Florida Enacts COVID-19 Liability Shield
Florida businesses have a new defense against COVID-19 lawsuits, thanks to SB 72, a bill that Gov. Ron DeSantis signed into law on Monday, March 29. This new law grants liability protection to a number of entities, including corporations, hospitals, schools, government agencies, churches, and nursing homes.
What a Liability Shield Is
There are many different types of liability shields. Corporate liability shields, for example, protect owners and other stakeholders from being personally responsible for company debt and other obligations. Youth groups use waivers, permission slips, and other varieties of liability shields to protect themselves from lawsuits if participants are injured.
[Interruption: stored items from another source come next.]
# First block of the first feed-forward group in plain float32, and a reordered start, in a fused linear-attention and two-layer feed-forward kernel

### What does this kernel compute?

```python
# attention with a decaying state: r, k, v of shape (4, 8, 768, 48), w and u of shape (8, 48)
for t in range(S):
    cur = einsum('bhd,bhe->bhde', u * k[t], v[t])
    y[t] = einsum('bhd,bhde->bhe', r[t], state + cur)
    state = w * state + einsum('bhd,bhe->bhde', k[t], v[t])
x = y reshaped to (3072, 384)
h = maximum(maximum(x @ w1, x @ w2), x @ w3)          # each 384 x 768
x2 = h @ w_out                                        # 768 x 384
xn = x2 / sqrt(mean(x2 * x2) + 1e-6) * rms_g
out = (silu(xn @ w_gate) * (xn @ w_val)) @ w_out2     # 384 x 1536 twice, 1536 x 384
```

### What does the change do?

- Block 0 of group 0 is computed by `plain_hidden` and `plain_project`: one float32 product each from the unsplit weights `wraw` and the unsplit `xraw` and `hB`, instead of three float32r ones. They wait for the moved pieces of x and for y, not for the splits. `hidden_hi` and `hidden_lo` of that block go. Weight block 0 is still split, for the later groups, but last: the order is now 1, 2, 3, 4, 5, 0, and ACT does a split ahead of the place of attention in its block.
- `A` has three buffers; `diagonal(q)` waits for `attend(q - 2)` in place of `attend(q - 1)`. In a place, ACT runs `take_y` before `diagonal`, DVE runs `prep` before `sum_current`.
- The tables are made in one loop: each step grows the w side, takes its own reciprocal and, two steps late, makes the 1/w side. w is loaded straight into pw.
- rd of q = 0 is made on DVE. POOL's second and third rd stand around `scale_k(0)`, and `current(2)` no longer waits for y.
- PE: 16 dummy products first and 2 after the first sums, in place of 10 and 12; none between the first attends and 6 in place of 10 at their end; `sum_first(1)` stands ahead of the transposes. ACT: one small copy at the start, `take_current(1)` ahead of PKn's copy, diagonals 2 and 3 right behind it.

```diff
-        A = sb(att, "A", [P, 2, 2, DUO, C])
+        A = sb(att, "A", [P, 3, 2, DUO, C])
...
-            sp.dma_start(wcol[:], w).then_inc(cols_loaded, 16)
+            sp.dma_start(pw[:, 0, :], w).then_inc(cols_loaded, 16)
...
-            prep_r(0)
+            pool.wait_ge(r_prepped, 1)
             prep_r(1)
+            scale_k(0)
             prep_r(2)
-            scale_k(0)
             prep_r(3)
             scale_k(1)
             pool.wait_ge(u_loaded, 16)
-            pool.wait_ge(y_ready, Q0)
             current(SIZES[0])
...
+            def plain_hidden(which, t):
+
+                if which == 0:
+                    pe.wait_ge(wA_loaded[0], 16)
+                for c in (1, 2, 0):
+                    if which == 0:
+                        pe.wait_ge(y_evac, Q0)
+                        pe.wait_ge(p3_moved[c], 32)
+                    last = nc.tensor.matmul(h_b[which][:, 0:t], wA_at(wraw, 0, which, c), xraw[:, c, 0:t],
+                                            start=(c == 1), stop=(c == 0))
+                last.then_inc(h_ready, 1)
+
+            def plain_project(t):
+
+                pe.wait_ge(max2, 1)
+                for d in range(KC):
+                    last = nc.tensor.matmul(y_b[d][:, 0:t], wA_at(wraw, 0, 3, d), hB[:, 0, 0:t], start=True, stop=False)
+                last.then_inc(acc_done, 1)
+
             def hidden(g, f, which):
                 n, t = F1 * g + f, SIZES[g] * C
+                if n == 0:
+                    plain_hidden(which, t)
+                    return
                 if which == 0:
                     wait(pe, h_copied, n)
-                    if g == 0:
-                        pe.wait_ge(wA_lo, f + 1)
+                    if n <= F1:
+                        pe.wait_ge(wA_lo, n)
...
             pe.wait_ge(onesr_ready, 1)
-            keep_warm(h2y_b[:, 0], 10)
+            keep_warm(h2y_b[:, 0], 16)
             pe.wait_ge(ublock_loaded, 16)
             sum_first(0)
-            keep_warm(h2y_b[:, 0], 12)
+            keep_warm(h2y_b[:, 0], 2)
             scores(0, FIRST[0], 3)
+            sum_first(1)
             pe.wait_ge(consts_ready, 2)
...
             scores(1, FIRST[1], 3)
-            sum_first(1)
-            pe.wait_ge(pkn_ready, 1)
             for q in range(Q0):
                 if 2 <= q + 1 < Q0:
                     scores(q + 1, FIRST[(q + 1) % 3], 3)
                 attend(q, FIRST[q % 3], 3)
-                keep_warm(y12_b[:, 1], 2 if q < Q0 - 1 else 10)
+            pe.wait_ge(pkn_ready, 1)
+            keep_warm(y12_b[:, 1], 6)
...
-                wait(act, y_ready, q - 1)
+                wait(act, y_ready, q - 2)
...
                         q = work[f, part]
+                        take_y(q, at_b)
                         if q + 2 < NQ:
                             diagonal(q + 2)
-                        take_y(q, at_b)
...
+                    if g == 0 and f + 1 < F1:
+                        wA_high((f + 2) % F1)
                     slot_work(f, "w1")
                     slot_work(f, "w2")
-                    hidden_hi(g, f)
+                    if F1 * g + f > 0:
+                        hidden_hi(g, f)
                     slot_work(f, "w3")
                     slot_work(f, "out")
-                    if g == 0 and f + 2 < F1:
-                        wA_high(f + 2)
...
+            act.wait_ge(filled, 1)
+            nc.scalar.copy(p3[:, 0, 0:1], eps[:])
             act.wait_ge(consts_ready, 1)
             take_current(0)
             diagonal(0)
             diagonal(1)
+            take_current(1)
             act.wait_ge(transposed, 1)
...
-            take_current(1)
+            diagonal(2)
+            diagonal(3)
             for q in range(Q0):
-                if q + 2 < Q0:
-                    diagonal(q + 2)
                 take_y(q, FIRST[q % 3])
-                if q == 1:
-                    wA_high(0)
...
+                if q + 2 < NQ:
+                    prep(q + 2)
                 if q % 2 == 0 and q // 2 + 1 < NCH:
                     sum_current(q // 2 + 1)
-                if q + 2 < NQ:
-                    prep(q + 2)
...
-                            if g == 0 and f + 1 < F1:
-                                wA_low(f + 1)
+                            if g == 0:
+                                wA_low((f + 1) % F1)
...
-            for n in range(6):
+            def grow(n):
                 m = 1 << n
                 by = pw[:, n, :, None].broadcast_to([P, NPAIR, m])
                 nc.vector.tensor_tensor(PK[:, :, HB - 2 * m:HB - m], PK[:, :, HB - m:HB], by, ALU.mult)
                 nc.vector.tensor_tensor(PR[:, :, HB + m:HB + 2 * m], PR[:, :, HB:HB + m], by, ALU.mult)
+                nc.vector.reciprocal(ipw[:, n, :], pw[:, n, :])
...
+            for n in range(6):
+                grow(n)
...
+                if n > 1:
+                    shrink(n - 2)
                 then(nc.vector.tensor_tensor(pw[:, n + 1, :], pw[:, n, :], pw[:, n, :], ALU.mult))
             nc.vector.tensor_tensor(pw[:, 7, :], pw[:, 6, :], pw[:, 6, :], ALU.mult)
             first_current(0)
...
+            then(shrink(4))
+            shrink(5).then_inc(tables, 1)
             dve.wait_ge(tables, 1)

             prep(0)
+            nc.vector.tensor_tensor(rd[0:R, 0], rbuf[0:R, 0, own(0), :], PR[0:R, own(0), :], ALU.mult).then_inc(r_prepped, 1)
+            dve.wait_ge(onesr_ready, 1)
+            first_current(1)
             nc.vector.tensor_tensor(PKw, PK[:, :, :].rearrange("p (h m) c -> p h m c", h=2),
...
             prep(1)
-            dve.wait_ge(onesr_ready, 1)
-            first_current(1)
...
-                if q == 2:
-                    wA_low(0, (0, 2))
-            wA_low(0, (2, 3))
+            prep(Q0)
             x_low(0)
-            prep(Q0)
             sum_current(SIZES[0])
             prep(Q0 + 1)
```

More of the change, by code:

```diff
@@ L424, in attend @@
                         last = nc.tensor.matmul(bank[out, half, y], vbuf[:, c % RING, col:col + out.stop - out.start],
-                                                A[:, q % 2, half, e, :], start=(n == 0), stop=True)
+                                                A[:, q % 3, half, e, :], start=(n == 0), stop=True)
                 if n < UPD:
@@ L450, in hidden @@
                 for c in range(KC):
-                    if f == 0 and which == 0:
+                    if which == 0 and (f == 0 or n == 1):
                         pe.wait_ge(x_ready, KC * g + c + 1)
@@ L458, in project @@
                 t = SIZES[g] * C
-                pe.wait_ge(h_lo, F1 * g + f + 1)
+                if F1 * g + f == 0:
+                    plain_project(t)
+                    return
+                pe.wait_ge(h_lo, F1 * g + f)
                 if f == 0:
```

As for a COVID-19 liability shield, it sets limits on the responsibility that schools, healthcare facilities, and other businesses have for injury, death, or property damage linked to COVID-19 exposure.
What the Law Requires
Under this new law, if plaintiffs want to file suit against a business claiming that COVID-19 exposure caused them harm, they must prove that the defendant deliberately ignored healthy and safety guidelines. Plaintiffs would also be required to provide signed medical affidavits, stating with a high level of certainty that the harm caused by COVID-19 was a direct result of the defendant’s deficiencies or actions. Essentially, physicians would have to vouch for their patients and support their claims of gross negligence. The law sets a high bar, clearly placing the burden of proof with the plaintiffs to show the business did not make a good faith effort to comply with safety regulations. If the plaintiffs fail to prove the lack of good faith effort, the defendant is immune from civil liability.
Since the pandemic began, some lawmakers have debated a federal liability shield, but such a protection was not included in recent relief bills. Therefore, some states such as Georgia, Ohio, and Wisconsin have passed their own COVID-19 liability laws. Florida is the most populated state to have done so.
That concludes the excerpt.